I ended up opting to take a somewhat higher risk and just get UC Core—the UC Care plan is way over-priced. I can remember when UC would pay the price of the lowest cost HMO at each campus—which now costs about $5000 a year here.
thank you for the fix on the UCSC news. I've belatedly found the UCSC HR list at http://shr.ucsc.edu/benefits/ben_news/oe_2014.html
The various emeriti groups are trying to track what happened to out-of-state retirees. They are being given a fixed dollar amount from UC to spend and the phone number of an outside consultant that is supposed to advice them on options on local state exchanges. Exactly what is available and what is the quality of the advice is uncertain. At a recent Regents meeting, there was a hint that this model (fixed dollar, outside consultant) might eventually be applied to all retirees (i.e., it would include California residents). Apart from the issue of the quality of advice from the consultant, the change is a switch from defined benefit to defined contribution.
We were just notified that if you enrolled in the wrong plan (or realized that you should have made a different choice) you may be able to change plans. I guess they know it's a mess!
yes on all counts. anyone interested in health care for all retirees should absolutely listen to Dan Mitchell's clip on the discussion at http://uclafacultyassociation.blogspot.co.uk/2013/11/listen-to-regents-discuss-retiree.html UCOP is clearly piloting this offloading policy for the whole retiree population (although Dwaine Duckett said he wouldn't use the word "pilot"). I'll have another post this weekend
Tier 1 is a scam as well. Ok, my son had a minor outpatient "surgery" -- an upper GI which took about 5 minutes under minor sedation. It was at Rady Children's hospital, which is a tier 1 facility, and the Dr performing it was also on their tier 1 list, and I triple checked with Blue Shield. Of course Rady billed $16k for this "surgery" which is absurd in itself, but anyway, according to the plan it should be $100 for "outpatient surgery" so they bill me $100. Well, low and behold, a month later I get a bill from the Anesthesiologist for $600, only $300 of which is covered (i.e., $250 deductible + 20%). So in reality, the copay for this single procedure is in fact $400, which is about what the procedure should actually cost but that's another story. This reminds me of balance billing where they swipe you with out of network providers in your in-network hospital that you have absolutely no control of.

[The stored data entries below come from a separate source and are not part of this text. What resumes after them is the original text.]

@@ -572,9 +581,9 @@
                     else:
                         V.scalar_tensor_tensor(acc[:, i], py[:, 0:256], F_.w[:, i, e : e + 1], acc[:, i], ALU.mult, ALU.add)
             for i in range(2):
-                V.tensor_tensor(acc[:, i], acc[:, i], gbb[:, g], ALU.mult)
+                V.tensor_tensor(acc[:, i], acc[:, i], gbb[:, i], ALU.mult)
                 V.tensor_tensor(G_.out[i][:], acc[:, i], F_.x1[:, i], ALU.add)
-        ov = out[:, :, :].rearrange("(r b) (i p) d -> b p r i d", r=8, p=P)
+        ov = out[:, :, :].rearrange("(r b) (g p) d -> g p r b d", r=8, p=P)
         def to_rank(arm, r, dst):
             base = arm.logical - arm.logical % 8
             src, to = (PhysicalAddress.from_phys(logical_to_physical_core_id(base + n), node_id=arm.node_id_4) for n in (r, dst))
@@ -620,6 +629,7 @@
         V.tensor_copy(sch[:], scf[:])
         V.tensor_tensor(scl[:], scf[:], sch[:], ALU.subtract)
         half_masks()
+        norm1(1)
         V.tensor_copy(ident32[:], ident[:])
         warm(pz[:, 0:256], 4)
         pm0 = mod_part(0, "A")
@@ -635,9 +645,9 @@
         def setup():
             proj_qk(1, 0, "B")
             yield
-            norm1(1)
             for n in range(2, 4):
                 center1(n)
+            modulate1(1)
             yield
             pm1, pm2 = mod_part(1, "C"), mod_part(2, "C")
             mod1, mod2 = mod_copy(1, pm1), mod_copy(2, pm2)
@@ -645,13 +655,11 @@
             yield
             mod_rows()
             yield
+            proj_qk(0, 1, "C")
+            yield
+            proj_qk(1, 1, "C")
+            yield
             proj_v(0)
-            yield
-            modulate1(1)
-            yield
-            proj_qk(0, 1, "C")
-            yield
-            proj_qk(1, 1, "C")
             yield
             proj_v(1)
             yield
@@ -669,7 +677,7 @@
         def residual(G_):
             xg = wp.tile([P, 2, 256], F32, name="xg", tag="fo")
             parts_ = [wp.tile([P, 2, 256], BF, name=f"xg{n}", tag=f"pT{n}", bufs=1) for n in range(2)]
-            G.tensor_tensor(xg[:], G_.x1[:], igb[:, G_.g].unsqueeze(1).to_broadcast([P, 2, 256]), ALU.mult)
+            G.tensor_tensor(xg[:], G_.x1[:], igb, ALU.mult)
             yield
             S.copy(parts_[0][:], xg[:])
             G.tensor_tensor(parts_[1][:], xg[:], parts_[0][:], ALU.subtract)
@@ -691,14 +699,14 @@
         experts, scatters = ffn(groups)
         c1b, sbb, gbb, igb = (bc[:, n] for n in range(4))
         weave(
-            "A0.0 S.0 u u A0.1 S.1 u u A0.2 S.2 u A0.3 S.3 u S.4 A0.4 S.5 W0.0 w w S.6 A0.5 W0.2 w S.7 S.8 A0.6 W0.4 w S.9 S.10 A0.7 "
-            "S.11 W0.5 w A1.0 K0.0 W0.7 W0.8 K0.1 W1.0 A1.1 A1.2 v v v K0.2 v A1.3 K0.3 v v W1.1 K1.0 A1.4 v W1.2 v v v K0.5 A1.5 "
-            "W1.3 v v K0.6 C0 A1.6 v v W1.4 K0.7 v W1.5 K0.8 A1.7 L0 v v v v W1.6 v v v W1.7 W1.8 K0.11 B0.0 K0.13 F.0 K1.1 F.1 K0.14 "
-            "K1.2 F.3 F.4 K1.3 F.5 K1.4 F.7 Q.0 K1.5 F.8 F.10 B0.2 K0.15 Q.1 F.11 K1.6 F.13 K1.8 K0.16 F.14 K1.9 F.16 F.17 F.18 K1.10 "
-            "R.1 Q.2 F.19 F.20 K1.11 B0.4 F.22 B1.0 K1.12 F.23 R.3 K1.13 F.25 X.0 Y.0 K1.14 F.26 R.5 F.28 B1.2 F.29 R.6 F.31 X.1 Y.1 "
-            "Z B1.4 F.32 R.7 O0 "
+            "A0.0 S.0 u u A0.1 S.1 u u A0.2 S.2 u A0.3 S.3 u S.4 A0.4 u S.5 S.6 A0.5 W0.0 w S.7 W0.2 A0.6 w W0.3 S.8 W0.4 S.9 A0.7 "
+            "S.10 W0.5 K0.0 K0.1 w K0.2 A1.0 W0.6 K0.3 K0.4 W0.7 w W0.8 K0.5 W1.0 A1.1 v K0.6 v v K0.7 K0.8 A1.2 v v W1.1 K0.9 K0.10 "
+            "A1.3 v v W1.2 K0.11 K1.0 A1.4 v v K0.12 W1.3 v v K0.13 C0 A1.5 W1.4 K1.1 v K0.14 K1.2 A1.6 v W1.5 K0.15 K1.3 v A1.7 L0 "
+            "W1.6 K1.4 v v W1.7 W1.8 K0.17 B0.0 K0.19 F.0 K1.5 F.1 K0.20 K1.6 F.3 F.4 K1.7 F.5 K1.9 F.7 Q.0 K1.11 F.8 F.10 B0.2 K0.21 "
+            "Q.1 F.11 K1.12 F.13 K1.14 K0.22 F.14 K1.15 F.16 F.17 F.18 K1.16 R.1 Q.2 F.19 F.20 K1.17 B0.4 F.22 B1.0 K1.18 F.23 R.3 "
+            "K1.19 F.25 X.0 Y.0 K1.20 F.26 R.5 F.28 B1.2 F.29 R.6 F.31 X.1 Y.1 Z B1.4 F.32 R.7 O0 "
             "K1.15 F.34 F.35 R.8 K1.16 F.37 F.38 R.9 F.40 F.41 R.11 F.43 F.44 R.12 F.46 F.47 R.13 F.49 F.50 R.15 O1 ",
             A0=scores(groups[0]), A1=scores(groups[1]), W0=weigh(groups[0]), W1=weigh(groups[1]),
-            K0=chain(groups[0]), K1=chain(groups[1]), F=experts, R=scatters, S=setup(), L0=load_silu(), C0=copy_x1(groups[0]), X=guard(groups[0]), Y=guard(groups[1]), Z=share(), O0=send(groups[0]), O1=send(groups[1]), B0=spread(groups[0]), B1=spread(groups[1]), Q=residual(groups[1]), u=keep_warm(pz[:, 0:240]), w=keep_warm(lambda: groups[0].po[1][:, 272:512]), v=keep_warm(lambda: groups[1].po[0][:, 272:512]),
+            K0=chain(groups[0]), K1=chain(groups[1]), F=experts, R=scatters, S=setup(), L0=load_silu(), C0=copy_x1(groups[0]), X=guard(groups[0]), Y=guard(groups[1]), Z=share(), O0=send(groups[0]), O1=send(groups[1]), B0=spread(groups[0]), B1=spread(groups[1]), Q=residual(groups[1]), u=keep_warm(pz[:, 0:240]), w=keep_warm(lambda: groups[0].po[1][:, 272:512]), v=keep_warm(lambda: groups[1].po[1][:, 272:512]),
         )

Why don't the anesthesiologists work for Rady's? who knows. Why does UCCARE think it makes sense to contract with a children's hospital but not contact with the anesthesiologists that work there? Who knows. Well, we do know, they didn't bother to think it through much like the rest of this plan. Of course I will fight it and try to work it out and see what happens but it is quite absurd that on top of the high premiums I am being asked to pay $400 for a minor procedure for which the prior plan (Blue cross plus) would have cost $0. Now imagine you go for something serious that 20% will be a whole lot of money. Let alone if some random Dr walks in who happens to be out of network, then they can hammer you for 2 deductibles and 50%. Not happy.
many thanks for sharing this experience--the details are very important. I'll forward it to some admin who are still working on fixes. I'd like to keep gathering stories like this about how UC Care is actually working for people.